Leo Charles Ferrari | |
Birth Date: | December 8, 1927 |
Birth Place: | Bathurst, New South Wales, Australia |
Death Place: | Fredericton, New Brunswick, Canada |
Occupation: | Philosophy professor |
Years Active: | 1961–1995 |
Employer: | St. Thomas University |
Professor emeritus | |
Spouse: | Lorna E. Drew |
Leo Charles Ferrari (December 8, 1927 – October 7, 2010) was a St. Thomas University philosophy professor, noted Saint Augustine scholar, and founding member of the organization Flat Earth Society of Canada.
Leo Ferrari was a founding member and head of the Flat Earth Society of Canada, later renamed the Flat Earth Society (FES).[1]
In Ferrari's writings in support of the FES and the Flat Earth, he attributed everything from gender to racial inequality on the globularist and the Spherical Earth model.[2] Ferrari even claimed to have nearly fallen off "the Edge" of the Earth at Brimstone Head on Fogo Island.[3]
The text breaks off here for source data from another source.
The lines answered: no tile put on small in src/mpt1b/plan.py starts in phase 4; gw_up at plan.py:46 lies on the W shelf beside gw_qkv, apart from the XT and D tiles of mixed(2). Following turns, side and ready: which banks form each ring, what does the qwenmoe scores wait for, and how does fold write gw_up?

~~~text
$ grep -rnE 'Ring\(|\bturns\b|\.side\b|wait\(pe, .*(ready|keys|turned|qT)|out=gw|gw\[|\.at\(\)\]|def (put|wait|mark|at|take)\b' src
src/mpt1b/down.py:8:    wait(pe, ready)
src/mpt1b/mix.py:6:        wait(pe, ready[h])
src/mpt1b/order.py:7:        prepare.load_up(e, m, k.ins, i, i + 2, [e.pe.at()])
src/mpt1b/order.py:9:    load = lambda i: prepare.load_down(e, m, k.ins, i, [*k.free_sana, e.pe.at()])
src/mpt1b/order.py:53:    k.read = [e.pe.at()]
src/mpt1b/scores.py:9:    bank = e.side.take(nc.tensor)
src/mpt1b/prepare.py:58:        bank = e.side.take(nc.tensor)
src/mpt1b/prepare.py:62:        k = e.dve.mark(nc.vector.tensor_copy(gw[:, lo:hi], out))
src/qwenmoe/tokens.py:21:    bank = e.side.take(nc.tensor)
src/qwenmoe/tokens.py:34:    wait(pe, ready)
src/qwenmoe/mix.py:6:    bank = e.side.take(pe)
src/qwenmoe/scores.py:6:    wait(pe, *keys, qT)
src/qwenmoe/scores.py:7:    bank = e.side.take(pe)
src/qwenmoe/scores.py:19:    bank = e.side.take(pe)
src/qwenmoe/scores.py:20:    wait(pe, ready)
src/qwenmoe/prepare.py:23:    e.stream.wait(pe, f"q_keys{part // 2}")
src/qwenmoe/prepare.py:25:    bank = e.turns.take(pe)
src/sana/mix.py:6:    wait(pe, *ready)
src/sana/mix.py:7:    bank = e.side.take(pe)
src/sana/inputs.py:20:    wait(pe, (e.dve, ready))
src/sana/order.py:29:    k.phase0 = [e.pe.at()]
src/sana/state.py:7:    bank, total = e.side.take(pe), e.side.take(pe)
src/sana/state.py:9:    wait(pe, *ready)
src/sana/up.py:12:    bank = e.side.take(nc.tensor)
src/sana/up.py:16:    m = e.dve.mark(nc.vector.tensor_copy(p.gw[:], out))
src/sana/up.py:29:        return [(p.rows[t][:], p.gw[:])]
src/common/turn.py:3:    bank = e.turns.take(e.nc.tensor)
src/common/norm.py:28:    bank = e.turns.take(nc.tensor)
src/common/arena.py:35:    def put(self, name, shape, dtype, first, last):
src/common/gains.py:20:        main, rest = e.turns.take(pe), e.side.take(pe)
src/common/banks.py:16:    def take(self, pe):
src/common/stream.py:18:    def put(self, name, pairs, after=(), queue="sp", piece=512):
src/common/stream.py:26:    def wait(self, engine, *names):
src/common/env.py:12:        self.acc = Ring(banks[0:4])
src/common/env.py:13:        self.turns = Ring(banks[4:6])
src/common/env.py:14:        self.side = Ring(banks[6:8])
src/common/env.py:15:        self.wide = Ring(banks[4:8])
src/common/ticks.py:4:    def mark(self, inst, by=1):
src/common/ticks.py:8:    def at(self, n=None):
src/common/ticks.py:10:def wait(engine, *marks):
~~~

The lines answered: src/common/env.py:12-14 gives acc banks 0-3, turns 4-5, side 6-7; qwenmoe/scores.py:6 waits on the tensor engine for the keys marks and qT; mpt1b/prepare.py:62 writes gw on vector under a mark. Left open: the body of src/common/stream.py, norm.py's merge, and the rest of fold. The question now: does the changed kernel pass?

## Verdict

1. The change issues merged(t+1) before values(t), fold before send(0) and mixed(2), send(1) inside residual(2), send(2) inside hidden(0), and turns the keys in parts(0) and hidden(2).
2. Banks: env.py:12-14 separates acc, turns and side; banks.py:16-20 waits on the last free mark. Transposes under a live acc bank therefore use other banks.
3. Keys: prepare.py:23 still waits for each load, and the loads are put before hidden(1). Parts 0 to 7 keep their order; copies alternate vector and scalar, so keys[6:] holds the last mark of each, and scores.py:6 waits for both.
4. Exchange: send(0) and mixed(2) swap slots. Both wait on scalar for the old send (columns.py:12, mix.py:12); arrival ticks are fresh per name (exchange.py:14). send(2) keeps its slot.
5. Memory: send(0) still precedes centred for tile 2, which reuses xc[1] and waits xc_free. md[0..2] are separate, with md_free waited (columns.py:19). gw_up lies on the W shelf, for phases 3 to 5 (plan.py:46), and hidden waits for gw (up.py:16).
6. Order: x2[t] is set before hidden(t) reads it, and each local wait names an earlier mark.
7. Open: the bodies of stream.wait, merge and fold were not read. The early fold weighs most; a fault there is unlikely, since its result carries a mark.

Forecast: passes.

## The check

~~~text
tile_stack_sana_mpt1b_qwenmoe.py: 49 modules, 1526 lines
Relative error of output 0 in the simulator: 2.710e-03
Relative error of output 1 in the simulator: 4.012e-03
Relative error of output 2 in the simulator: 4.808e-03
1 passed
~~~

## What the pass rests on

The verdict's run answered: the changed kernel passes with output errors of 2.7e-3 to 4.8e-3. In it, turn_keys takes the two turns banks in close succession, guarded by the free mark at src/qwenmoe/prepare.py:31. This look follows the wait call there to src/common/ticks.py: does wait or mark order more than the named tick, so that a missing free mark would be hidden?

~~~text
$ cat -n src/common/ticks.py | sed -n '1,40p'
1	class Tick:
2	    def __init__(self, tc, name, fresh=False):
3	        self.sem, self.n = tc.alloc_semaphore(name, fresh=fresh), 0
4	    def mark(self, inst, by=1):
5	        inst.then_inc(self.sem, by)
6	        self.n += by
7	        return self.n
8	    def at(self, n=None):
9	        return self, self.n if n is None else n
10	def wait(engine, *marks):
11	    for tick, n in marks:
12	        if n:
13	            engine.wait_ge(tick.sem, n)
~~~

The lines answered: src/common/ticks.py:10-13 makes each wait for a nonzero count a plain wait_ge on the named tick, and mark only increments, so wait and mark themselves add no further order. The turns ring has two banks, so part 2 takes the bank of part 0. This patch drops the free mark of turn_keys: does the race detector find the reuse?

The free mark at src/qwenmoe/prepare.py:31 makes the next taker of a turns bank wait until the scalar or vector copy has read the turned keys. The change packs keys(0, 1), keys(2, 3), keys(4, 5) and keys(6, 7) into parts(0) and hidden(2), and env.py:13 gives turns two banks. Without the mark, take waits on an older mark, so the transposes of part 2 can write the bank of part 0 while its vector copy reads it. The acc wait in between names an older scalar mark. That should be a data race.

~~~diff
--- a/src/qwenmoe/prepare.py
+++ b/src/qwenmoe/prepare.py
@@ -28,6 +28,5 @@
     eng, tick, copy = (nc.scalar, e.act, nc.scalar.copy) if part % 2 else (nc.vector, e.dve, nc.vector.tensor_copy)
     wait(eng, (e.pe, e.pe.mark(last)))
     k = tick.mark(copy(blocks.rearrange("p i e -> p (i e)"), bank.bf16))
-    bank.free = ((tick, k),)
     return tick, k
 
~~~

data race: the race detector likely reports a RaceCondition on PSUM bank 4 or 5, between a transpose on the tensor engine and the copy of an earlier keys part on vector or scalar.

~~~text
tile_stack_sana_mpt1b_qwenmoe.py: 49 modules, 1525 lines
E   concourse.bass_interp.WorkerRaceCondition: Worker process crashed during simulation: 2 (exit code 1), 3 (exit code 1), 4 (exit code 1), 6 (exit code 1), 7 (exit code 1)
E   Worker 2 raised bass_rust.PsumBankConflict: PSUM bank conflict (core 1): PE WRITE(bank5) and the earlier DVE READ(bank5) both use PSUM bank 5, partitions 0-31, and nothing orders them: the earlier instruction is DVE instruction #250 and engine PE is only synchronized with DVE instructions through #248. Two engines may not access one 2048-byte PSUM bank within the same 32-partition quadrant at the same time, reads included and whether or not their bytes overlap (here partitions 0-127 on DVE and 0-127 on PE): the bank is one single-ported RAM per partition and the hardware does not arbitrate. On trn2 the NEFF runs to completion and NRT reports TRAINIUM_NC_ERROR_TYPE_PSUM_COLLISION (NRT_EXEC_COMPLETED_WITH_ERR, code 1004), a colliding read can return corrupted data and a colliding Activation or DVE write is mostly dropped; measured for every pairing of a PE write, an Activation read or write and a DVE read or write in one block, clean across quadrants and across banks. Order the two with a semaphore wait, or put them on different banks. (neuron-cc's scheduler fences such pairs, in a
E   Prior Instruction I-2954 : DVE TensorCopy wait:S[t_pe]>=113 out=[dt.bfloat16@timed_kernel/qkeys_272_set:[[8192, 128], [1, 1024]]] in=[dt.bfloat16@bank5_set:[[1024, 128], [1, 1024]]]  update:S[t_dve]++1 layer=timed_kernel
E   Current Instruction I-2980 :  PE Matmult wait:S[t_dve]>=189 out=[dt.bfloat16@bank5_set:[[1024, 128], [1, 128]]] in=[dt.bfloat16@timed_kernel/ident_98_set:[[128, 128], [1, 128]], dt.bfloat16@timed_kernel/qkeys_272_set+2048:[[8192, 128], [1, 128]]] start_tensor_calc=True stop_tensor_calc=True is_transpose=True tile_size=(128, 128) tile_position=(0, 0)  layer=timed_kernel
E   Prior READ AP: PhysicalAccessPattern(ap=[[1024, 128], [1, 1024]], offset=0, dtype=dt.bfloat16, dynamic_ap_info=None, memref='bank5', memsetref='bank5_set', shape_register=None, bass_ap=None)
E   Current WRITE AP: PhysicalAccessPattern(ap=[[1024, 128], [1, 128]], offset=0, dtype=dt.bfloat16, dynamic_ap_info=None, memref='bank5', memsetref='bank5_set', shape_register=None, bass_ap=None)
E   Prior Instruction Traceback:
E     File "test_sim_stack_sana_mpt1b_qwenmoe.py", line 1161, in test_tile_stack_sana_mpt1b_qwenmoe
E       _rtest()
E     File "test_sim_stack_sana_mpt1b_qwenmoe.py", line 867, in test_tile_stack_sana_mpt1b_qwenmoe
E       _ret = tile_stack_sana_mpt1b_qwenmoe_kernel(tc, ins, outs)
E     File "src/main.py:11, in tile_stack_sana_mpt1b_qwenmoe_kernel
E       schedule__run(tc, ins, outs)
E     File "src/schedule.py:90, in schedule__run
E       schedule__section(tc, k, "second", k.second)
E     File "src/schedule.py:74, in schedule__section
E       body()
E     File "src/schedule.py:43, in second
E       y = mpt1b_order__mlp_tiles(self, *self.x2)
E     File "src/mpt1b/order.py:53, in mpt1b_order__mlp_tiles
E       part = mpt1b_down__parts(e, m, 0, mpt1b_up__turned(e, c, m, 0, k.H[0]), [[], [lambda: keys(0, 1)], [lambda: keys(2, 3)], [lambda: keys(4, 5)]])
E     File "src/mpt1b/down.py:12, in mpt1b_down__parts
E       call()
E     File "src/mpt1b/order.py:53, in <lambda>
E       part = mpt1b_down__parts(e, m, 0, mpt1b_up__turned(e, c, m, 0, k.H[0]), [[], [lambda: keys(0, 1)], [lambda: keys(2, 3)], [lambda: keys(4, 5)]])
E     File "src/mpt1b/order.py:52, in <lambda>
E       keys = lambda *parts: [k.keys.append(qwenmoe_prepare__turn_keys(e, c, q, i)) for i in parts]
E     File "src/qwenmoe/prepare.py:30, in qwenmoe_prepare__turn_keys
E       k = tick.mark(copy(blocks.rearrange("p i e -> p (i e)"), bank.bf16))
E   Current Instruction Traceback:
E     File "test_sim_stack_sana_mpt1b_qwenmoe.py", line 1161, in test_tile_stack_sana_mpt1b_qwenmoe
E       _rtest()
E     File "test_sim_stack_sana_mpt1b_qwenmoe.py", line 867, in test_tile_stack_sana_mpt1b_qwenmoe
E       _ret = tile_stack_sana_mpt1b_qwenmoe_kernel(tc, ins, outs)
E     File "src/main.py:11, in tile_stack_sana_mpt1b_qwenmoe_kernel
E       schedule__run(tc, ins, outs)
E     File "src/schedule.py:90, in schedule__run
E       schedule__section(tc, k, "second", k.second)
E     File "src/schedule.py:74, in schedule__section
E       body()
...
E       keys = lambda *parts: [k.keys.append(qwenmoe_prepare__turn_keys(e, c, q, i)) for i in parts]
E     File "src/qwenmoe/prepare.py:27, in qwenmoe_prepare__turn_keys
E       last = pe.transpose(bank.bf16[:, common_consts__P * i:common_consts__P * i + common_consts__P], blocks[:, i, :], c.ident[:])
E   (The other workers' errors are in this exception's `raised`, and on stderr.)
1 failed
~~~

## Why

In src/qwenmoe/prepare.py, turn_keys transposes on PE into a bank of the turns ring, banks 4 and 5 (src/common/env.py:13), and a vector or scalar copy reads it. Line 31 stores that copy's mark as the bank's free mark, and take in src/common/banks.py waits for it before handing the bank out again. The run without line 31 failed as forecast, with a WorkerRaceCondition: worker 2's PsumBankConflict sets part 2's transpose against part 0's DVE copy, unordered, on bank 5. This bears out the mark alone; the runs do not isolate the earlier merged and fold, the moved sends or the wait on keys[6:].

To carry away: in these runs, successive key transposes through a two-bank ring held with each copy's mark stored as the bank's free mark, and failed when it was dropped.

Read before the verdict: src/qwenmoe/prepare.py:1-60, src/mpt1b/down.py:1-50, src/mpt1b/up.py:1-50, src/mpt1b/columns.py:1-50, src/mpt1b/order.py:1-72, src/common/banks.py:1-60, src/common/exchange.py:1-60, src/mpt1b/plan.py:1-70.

Ferrari was a key figure in the 1990 flat earth "documentary", In Search of the Edge. In the accompanying study guide, Ferrari is outed as a "globularist," someone who believes the earth is spherical. The intent of the film was to promote critical thinking about media by "[attempting] to prove in convincing fashion, something everyone knew to be false."